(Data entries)
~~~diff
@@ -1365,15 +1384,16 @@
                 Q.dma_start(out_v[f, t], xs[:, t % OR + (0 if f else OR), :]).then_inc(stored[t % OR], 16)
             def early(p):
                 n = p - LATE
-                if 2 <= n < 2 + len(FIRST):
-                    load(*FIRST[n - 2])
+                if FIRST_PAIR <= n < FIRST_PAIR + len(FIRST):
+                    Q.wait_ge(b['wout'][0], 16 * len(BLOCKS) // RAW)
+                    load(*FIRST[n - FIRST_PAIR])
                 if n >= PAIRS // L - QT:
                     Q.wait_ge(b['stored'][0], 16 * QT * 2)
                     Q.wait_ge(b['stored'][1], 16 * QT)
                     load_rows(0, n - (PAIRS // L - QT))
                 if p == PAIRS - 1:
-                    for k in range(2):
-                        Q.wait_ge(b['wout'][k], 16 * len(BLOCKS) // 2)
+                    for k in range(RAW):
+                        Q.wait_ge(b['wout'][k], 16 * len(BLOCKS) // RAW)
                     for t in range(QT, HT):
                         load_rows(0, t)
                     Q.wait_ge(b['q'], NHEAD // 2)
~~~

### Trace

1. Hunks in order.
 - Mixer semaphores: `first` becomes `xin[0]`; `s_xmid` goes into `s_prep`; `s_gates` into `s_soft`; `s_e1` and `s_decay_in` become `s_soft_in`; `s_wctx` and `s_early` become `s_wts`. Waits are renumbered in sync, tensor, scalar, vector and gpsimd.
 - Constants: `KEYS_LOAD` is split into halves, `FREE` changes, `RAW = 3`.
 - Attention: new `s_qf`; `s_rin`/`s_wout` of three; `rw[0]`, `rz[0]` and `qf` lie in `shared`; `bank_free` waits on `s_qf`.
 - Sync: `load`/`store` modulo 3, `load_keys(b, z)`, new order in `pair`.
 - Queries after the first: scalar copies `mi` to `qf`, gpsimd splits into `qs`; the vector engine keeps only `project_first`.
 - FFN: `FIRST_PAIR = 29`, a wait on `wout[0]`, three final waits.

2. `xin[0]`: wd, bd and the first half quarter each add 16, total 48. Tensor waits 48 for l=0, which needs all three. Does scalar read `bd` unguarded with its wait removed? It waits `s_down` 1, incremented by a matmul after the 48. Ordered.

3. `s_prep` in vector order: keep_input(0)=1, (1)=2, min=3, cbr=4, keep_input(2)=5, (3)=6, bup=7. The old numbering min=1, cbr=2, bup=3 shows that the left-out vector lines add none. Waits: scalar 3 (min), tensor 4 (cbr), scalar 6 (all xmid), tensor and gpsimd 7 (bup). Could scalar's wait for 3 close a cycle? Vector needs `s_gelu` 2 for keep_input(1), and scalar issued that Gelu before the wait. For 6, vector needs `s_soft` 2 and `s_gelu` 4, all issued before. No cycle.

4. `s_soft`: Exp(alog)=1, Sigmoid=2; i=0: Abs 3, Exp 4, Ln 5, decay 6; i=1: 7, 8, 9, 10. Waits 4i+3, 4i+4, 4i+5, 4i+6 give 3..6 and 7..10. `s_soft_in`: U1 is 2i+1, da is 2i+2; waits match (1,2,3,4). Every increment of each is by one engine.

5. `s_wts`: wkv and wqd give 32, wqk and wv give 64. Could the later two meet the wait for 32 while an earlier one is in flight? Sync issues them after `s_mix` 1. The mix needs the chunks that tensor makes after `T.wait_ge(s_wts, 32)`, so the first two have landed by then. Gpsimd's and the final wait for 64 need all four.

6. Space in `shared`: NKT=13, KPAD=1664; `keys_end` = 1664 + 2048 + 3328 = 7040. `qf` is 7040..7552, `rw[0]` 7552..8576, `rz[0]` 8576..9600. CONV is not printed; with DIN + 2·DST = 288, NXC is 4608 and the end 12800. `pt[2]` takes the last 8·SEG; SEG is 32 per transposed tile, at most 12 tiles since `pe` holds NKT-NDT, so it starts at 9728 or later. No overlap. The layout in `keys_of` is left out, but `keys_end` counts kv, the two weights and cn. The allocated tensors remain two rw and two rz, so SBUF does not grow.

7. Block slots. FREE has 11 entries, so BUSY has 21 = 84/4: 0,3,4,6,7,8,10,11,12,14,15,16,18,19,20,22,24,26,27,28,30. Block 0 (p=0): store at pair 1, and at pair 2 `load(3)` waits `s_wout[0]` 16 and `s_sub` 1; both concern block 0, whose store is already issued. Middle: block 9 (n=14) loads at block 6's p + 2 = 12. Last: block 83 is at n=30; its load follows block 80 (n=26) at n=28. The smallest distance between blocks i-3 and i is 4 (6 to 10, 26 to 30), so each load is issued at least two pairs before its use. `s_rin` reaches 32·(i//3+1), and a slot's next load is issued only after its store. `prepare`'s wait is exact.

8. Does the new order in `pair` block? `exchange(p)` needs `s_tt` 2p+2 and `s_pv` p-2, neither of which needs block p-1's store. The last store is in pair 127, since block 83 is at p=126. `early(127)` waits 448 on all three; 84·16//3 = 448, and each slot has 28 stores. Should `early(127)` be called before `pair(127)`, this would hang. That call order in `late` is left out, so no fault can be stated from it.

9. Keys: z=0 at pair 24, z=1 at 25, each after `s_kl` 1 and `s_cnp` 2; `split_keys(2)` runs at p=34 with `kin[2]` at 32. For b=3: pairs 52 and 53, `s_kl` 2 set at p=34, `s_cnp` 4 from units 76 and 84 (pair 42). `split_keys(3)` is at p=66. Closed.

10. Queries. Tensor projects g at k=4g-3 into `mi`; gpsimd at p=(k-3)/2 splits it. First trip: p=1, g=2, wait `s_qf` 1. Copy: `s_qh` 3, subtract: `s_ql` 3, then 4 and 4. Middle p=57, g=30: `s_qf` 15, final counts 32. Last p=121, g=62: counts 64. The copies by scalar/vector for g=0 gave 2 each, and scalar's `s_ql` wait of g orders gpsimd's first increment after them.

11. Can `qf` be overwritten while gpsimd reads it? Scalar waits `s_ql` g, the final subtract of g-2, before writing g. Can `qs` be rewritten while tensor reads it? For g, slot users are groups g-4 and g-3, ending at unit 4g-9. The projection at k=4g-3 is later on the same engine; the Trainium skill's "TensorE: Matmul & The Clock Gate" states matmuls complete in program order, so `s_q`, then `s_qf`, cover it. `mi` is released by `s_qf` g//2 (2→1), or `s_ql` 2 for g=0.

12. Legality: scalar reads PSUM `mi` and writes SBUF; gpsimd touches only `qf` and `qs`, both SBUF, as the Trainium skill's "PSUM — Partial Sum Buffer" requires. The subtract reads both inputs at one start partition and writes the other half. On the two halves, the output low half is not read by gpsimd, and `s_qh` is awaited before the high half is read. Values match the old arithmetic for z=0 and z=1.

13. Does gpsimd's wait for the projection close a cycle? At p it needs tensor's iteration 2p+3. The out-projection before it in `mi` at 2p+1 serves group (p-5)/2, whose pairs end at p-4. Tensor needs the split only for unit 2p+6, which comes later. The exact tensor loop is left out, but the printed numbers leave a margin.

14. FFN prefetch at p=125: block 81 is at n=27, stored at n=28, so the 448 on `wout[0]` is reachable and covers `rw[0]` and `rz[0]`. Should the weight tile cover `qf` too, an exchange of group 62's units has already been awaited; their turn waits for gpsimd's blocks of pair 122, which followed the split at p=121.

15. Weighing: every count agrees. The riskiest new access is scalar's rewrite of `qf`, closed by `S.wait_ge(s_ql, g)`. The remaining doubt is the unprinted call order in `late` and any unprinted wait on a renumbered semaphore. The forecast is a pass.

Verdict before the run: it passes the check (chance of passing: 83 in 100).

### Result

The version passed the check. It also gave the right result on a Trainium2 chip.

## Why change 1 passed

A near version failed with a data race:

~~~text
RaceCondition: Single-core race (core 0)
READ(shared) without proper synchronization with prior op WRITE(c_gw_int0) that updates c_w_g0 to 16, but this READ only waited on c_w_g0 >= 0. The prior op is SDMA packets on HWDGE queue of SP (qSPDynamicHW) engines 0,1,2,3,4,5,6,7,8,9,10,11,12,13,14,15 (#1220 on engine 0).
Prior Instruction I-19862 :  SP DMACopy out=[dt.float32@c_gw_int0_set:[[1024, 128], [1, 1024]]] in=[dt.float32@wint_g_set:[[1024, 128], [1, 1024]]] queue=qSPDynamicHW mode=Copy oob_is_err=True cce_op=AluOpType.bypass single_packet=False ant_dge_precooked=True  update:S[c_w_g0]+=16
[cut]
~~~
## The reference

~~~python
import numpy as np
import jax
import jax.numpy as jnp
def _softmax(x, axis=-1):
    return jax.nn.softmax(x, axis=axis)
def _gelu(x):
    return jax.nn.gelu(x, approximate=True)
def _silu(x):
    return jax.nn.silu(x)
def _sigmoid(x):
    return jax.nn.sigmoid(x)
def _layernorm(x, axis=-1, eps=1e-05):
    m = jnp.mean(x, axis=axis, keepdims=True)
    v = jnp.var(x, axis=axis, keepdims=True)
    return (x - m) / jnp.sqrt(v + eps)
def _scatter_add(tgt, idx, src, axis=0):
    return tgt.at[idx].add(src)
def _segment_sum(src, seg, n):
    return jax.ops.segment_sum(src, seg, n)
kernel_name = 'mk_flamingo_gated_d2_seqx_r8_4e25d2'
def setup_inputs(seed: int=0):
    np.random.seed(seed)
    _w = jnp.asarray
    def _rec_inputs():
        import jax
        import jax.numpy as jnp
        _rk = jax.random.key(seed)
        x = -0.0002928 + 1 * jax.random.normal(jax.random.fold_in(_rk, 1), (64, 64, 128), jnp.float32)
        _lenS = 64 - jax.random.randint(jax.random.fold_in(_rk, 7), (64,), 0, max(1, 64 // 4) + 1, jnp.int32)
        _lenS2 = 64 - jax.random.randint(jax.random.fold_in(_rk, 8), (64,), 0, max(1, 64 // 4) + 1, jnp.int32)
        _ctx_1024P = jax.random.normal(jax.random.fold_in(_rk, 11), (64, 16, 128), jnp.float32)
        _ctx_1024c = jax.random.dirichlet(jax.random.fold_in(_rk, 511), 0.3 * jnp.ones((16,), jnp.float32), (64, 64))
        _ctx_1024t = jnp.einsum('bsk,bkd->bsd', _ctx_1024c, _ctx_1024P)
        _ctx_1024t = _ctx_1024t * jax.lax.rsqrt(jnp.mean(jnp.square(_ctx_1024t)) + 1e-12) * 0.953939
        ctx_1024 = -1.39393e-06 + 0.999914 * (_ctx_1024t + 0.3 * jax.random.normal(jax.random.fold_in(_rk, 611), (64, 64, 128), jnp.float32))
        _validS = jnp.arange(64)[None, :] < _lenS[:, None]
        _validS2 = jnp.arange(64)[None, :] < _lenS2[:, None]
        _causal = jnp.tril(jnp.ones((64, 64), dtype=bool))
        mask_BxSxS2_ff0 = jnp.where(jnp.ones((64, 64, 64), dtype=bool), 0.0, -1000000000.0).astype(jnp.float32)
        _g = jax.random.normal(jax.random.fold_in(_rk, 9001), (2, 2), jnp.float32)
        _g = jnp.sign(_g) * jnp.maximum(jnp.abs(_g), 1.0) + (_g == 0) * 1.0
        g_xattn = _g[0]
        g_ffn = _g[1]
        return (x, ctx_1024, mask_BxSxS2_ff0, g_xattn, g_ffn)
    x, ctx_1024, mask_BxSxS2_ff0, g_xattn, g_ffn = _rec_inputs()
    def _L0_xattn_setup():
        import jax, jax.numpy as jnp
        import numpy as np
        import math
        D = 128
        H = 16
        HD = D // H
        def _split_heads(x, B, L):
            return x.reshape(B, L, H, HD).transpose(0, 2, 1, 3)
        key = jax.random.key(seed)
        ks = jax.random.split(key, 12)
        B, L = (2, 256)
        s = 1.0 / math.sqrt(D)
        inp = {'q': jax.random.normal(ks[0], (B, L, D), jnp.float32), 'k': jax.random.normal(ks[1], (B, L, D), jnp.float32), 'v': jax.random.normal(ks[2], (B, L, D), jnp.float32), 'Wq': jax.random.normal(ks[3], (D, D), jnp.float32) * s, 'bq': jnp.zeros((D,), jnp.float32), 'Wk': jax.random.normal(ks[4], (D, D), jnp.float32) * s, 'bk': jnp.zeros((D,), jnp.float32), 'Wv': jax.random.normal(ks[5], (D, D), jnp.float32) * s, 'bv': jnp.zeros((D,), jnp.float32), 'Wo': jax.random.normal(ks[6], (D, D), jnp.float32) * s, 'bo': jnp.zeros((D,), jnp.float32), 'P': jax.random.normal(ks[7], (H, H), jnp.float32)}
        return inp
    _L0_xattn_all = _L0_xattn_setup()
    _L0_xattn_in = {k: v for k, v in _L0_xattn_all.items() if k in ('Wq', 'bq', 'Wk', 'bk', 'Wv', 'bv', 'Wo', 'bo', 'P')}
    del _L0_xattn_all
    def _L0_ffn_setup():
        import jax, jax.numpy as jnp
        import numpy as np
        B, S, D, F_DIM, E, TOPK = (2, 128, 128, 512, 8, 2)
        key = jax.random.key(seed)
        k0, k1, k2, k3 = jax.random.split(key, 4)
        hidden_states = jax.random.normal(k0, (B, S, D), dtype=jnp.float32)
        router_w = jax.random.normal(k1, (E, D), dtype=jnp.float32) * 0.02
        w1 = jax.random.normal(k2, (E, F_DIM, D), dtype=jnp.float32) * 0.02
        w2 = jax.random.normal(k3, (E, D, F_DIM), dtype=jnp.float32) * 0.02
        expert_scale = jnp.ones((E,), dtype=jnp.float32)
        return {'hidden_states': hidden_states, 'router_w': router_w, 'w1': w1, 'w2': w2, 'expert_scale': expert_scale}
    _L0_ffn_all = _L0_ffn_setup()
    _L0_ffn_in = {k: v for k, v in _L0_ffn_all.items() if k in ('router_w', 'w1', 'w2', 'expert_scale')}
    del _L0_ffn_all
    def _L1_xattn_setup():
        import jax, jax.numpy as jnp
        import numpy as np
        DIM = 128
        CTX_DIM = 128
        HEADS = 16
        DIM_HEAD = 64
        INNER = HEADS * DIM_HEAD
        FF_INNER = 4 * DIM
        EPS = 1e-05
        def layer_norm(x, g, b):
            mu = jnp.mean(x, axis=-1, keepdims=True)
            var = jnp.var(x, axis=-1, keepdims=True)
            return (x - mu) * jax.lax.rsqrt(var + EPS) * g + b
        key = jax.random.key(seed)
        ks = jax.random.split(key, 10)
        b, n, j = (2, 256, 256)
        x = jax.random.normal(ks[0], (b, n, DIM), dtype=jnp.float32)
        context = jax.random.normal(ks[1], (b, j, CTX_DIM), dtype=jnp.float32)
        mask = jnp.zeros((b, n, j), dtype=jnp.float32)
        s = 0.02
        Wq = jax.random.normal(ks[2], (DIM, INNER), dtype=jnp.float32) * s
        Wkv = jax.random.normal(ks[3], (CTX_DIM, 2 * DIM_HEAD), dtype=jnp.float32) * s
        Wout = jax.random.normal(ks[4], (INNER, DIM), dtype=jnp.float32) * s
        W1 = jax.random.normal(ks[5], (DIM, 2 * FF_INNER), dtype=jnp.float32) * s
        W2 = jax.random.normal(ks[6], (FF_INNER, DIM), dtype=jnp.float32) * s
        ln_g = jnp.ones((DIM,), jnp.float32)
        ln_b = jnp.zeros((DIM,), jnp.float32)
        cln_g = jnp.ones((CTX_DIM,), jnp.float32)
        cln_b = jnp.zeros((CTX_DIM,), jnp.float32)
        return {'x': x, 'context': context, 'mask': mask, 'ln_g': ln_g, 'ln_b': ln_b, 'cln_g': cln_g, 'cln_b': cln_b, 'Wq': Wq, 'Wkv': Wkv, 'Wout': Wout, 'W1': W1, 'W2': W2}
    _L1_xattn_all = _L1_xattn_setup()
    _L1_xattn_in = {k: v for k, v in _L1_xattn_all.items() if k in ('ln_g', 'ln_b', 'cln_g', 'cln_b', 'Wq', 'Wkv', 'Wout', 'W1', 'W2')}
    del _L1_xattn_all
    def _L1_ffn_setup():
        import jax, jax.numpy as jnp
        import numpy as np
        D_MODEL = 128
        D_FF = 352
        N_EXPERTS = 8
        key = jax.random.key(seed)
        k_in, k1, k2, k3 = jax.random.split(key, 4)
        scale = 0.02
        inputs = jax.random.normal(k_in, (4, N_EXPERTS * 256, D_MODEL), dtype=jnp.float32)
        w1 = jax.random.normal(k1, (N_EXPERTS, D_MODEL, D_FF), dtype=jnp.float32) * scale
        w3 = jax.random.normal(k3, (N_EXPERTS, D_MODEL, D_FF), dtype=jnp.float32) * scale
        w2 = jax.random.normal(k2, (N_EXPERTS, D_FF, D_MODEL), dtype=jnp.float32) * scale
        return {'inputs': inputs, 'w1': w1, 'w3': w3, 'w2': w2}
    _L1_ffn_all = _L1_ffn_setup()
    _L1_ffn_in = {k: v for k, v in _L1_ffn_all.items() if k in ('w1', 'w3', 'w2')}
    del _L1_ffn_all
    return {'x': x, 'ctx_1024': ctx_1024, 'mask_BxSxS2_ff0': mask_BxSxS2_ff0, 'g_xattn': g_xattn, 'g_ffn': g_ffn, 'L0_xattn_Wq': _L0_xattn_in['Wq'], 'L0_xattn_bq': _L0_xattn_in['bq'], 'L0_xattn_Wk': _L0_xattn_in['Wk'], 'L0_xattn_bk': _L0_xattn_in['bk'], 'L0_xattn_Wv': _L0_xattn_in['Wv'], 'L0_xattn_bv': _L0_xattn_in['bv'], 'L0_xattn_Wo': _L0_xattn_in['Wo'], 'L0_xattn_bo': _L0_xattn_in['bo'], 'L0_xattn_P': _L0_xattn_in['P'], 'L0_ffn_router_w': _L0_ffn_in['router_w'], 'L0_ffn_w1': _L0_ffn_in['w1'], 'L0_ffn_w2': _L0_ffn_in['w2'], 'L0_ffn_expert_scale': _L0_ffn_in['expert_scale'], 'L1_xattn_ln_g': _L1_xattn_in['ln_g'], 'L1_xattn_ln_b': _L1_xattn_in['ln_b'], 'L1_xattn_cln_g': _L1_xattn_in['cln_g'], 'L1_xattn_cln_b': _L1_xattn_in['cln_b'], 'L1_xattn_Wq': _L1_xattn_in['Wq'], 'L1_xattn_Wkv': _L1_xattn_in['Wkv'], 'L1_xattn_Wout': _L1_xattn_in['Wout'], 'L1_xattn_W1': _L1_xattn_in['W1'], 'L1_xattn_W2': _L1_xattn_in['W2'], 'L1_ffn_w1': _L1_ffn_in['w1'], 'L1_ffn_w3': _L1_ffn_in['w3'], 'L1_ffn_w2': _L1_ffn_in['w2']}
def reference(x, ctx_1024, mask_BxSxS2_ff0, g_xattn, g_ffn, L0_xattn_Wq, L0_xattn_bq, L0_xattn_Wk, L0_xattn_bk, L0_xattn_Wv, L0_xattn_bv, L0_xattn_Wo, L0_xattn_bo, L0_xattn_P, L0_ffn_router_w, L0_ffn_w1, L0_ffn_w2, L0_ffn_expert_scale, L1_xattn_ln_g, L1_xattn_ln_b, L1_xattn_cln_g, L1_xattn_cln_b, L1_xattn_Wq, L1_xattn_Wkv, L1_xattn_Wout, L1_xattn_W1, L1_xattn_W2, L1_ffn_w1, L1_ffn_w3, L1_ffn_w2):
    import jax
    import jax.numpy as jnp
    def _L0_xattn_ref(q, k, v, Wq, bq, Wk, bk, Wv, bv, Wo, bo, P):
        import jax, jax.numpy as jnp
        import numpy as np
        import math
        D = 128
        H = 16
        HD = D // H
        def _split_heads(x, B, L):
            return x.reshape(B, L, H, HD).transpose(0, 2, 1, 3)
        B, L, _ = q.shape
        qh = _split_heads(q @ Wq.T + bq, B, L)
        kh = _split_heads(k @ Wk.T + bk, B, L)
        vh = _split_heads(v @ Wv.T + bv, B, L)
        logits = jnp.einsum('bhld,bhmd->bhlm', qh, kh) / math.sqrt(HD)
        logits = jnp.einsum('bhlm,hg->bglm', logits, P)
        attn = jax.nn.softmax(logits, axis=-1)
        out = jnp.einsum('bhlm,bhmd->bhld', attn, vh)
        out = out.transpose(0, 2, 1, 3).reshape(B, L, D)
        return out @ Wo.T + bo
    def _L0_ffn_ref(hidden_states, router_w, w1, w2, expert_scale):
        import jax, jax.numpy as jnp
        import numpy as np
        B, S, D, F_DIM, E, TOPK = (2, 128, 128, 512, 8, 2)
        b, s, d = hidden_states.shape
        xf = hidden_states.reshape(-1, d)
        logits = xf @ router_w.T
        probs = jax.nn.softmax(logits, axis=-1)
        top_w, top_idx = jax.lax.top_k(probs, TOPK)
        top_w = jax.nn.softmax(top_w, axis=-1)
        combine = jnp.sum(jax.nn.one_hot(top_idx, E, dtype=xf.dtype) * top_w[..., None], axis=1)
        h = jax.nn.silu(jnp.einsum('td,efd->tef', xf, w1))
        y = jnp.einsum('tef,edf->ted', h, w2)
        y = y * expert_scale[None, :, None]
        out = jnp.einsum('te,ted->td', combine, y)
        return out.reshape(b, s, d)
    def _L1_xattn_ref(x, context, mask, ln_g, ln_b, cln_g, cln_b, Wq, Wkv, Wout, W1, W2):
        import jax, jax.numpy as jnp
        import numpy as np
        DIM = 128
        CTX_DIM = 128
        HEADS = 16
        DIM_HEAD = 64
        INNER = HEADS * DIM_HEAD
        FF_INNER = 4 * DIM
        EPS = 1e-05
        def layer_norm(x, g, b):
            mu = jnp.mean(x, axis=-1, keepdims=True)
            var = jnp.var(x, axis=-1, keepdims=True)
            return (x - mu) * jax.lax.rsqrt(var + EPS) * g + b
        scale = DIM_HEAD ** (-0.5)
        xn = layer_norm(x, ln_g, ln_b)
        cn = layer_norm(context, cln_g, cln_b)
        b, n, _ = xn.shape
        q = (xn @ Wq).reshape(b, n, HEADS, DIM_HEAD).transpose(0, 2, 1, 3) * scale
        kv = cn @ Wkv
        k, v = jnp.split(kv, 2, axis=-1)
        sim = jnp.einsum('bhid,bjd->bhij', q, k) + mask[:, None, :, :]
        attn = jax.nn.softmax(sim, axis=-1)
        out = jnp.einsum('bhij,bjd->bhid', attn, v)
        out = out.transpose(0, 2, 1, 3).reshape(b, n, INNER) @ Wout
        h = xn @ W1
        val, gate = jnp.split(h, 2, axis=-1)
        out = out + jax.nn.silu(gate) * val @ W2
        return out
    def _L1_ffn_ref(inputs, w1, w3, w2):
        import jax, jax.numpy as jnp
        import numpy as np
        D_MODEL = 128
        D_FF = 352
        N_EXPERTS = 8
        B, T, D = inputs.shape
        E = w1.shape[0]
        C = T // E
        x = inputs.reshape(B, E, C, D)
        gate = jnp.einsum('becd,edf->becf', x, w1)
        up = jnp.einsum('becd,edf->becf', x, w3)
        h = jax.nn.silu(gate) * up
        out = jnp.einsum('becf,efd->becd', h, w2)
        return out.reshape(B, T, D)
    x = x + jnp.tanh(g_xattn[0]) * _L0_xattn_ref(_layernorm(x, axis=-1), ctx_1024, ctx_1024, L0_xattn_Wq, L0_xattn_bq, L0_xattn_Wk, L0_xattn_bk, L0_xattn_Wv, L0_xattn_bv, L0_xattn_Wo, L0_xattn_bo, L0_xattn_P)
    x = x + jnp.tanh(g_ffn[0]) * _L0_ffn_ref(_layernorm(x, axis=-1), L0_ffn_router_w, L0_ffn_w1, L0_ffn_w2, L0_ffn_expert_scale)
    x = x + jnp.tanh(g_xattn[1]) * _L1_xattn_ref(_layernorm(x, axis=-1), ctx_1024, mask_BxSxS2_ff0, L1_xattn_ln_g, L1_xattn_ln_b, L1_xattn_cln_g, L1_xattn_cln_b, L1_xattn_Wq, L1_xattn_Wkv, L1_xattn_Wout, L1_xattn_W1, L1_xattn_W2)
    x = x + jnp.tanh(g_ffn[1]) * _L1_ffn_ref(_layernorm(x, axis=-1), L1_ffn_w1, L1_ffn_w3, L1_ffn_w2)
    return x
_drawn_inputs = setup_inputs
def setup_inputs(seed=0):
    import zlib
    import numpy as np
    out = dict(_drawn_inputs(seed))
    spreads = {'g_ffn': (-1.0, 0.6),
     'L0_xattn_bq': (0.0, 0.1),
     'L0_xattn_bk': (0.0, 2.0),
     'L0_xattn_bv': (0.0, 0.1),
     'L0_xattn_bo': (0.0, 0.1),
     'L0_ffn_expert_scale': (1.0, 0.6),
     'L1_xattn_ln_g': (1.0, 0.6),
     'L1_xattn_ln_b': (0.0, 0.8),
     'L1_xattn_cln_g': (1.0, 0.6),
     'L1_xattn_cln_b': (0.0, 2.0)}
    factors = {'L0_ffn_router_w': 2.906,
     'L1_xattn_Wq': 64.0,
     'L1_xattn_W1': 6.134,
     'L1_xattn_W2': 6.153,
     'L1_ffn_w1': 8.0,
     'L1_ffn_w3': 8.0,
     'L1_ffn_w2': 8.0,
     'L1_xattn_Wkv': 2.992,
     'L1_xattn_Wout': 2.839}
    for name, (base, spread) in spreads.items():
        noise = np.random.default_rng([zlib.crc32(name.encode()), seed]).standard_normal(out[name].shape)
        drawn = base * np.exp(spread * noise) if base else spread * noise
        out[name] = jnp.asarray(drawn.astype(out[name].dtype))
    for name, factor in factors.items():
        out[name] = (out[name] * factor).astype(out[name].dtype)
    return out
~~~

Description of the task =
Please copy the lines above from the line with "is split into" up to and including the line with "the 48. Ordered.", exactly as written and with nothing else.

Exercise answer =
 - Constants: `KEYS_LOAD` is split into halves, `FREE` changes, `RAW = 3`.
 - Attention: new `s_qf`; `s_rin`/`s_wout` of three; `rw[0]`, `rz[0]` and `qf` lie in `shared`; `bank_free` waits on `s_qf`.
 - Sync: `load`/`store` modulo 3, `load_keys(b, z)`, new order in `pair`.
 - Queries after the first: scalar copies `mi` to `qf`, gpsimd splits into `qs`; the vector engine keeps only `project_first`.
 - FFN: `FIRST_PAIR = 29`, a wait on `wout[0]`, three final waits.

2. `xin[0]`: wd, bd and the first half quarter each add 16, total 48. Tensor waits 48 for l=0, which needs all three. Does scalar read `bd` unguarded with its wait removed? It waits `s_down` 1, incremented by a matmul after the 48. Ordered.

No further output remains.